There are three main factors that are currently limiting the quality of the reconstructed music when observing human brain signals:
- the information contained in the fMRI data is very temporally and spatially sparse (the observed regions are 2×2×2mm3 in size, many orders of magnitude larger than human neurons).
- the information contained in the music embeddings from which we reconstruct the music (we used MuLan, in which ten seconds of music are represented by just 128 numbers).
- the limitations of our music generation system. When we studied MusicLM, we saw that it has room to improve both in the way it adheres to the text prompt and in terms of the fidelity of the produced audio.
Could the model be transferred to a novel subject?
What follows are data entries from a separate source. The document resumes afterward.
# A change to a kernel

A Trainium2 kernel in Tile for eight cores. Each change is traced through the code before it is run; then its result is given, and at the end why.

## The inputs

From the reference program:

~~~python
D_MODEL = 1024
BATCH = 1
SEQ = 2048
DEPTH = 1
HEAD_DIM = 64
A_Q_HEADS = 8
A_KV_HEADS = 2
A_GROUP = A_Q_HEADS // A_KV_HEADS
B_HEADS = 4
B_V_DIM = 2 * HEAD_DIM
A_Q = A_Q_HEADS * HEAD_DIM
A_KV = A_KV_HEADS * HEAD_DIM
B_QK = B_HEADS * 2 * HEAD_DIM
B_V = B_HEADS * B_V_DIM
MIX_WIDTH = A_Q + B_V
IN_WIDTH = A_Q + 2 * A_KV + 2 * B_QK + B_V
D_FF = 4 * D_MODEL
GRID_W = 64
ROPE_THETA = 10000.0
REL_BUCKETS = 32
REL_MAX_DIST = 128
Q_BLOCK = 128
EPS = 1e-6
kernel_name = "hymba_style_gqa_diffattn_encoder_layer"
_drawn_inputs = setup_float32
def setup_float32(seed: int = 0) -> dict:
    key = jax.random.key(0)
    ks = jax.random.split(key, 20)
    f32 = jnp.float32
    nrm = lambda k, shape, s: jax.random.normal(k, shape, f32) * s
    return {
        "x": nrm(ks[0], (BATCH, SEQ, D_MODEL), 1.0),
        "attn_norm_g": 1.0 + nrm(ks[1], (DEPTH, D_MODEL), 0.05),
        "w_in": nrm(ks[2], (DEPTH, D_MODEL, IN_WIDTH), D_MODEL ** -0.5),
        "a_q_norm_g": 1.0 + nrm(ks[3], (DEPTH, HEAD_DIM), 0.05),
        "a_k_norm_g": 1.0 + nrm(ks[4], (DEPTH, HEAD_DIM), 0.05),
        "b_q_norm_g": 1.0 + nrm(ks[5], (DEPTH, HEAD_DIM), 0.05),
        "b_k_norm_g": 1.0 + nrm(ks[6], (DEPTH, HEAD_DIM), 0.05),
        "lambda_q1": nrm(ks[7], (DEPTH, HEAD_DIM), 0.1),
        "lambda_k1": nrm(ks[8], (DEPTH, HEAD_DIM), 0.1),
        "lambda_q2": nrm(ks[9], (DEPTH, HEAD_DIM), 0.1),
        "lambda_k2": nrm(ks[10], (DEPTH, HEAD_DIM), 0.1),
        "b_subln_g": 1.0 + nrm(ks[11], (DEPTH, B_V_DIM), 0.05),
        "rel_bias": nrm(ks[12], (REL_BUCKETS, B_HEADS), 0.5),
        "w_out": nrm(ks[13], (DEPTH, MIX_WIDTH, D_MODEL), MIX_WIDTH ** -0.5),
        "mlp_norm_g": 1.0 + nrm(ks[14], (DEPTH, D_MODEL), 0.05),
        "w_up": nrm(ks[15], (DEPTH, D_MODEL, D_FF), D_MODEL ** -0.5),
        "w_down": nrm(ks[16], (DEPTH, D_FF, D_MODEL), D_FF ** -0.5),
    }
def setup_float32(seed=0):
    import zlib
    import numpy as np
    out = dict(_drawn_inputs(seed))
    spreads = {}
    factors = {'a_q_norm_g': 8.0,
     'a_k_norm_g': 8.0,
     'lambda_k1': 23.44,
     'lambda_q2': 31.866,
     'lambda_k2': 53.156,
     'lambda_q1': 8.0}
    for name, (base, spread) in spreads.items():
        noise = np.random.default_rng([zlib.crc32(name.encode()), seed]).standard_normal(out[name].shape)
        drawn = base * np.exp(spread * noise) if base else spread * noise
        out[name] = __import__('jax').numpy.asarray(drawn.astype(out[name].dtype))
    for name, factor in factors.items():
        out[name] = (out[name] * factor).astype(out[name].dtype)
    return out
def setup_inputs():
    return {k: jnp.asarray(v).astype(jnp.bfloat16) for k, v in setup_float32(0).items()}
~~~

Because the brain’s anatomy differs from one person to the next, it is not possible to directly apply a model created for one individual to another. Several methods have been proposed to compensate for these differences, and it would be possible to use such methods to transfer models across subjects with a certain degree of accuracy.
What are the ethical/privacy issues that stem from this study?
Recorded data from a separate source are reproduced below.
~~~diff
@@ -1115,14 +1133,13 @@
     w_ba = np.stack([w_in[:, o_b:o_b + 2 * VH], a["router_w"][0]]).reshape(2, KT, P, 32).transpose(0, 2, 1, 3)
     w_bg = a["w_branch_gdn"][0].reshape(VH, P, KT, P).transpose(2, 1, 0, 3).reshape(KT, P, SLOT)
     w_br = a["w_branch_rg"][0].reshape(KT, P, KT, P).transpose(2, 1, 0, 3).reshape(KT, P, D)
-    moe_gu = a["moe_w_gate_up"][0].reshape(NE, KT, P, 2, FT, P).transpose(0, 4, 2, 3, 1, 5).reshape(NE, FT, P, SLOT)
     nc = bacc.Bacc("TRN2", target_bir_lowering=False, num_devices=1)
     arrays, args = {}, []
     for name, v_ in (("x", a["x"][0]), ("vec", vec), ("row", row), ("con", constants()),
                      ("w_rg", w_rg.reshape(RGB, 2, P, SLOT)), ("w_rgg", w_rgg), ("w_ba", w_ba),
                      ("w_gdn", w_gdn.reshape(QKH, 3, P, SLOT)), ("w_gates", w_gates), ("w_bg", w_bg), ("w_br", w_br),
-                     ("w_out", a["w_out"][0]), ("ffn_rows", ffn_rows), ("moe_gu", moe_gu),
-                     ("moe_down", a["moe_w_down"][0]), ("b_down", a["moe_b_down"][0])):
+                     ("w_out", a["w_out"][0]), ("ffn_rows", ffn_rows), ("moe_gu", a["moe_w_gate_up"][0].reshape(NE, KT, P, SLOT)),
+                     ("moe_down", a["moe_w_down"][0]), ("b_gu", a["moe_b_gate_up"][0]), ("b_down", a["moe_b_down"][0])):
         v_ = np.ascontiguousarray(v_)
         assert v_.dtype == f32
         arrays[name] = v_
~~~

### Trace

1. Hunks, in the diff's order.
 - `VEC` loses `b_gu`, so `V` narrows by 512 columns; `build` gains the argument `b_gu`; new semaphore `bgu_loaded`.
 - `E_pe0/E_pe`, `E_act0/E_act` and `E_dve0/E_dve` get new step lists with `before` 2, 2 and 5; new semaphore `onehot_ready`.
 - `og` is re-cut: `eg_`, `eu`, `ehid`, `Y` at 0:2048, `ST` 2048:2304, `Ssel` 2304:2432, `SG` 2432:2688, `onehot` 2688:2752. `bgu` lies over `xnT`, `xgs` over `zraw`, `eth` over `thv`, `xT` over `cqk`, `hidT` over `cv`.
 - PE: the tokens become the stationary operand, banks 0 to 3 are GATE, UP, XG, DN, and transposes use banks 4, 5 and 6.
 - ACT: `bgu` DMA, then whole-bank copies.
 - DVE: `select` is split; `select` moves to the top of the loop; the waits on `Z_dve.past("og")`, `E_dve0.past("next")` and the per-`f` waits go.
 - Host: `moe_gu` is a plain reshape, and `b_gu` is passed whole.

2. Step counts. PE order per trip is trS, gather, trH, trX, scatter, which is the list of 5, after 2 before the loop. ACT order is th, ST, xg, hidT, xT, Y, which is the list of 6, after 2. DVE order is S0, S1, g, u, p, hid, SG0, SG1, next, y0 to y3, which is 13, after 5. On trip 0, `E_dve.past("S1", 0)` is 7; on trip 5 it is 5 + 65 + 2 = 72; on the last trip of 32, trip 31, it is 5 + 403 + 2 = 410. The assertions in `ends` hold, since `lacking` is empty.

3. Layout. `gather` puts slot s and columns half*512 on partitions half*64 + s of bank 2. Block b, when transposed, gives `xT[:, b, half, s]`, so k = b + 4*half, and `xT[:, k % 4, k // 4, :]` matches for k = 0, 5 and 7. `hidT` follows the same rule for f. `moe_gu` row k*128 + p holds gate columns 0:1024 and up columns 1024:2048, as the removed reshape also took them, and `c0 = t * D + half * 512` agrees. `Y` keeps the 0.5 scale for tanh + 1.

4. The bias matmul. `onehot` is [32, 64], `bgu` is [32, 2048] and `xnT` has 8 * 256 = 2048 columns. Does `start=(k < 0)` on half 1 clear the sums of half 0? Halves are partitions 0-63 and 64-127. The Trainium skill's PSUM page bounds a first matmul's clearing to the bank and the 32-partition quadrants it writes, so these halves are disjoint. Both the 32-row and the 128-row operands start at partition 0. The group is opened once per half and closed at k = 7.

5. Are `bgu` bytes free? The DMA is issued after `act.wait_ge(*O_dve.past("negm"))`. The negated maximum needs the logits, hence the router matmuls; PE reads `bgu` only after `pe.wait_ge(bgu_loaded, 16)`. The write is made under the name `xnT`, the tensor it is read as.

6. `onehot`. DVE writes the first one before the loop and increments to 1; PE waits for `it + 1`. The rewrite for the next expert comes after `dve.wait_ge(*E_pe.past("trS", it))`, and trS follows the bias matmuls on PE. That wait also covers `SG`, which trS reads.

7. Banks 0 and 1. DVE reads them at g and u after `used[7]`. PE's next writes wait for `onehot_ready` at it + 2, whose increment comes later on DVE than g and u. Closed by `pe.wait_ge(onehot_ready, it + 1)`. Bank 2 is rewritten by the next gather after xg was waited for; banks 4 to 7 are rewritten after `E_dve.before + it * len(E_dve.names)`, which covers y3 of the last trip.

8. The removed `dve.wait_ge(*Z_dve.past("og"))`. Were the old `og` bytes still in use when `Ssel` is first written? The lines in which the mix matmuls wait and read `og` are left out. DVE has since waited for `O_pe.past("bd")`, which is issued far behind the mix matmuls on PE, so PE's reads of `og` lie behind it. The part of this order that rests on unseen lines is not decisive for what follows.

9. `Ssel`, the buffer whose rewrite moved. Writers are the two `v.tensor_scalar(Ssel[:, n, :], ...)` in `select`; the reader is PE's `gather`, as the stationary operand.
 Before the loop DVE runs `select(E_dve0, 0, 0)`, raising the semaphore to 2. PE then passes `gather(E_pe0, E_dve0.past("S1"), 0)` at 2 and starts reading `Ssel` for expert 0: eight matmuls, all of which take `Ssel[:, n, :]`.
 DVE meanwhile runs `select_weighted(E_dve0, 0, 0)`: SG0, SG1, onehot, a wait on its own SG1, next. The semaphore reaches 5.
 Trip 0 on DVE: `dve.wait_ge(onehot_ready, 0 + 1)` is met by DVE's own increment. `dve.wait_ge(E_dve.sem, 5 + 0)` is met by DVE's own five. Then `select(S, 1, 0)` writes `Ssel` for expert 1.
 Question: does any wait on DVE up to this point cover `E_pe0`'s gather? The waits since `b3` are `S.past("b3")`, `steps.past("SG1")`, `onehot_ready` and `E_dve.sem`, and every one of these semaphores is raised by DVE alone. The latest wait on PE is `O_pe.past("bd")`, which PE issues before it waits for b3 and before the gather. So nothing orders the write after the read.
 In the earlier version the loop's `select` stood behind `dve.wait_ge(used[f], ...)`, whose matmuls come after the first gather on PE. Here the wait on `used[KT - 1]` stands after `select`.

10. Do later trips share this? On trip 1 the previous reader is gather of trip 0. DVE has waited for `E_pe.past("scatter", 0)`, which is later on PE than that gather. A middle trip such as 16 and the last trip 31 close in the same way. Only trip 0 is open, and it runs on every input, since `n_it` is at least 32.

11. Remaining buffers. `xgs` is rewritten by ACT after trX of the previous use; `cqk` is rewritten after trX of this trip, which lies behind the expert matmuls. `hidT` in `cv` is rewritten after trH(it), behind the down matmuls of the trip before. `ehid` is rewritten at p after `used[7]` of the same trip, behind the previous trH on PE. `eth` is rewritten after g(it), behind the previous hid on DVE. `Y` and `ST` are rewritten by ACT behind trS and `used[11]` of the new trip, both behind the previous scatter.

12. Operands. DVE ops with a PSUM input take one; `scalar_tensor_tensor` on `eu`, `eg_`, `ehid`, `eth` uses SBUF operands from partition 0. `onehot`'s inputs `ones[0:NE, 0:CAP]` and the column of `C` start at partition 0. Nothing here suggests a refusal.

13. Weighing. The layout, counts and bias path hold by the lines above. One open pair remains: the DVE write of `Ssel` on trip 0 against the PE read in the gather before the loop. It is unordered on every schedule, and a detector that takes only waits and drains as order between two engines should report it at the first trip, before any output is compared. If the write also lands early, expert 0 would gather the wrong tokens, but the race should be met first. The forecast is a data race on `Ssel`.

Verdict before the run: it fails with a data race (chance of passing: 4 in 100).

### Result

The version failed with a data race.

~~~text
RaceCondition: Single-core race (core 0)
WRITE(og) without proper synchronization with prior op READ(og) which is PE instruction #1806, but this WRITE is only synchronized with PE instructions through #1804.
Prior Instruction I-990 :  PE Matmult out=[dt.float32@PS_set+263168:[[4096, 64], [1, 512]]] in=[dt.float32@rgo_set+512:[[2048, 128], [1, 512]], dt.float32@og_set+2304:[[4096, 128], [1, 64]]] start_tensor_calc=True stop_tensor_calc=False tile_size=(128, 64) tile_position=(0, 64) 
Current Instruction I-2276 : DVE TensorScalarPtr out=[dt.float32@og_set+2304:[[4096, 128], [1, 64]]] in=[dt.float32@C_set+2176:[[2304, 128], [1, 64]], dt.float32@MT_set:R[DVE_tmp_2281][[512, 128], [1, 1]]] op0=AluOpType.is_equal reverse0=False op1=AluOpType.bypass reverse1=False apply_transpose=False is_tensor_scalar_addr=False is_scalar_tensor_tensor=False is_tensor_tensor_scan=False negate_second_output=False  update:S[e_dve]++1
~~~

Note that the decoding technology described in this paper is unlikely to become practical in the near future. In particular, reading fMRI signals from the brain requires a volunteer to spend many hours in a large fMRI scanner. While there are no immediate privacy implications from the technology as described here, as with this study, any such analysis must only be performed with the informed consent of the studied individuals.
What are the future directions?
Note that in this work, we perform music reconstruction from fMRI signals that were recorded while human subjects were listening to music stimuli through headphones. More sophisticated technology to examine the human brain will further advance the research in this area and the model’s capability to generate music matching the heard stimulus. An exciting next step is to attempt the reconstruction of music or musical attributes from a person’s imagination.
What are the potential applications?
With the amount of work required to obtain fMRI signals from the brain, we do not have direct applications in mind. This work has been motivated by a fundamental research question: Does the MusicLM music generation model contain components that are mirrored in the human brain, and if so, which are those? And if such connections exist, how would music sound like that is inspired by signals from the human brain?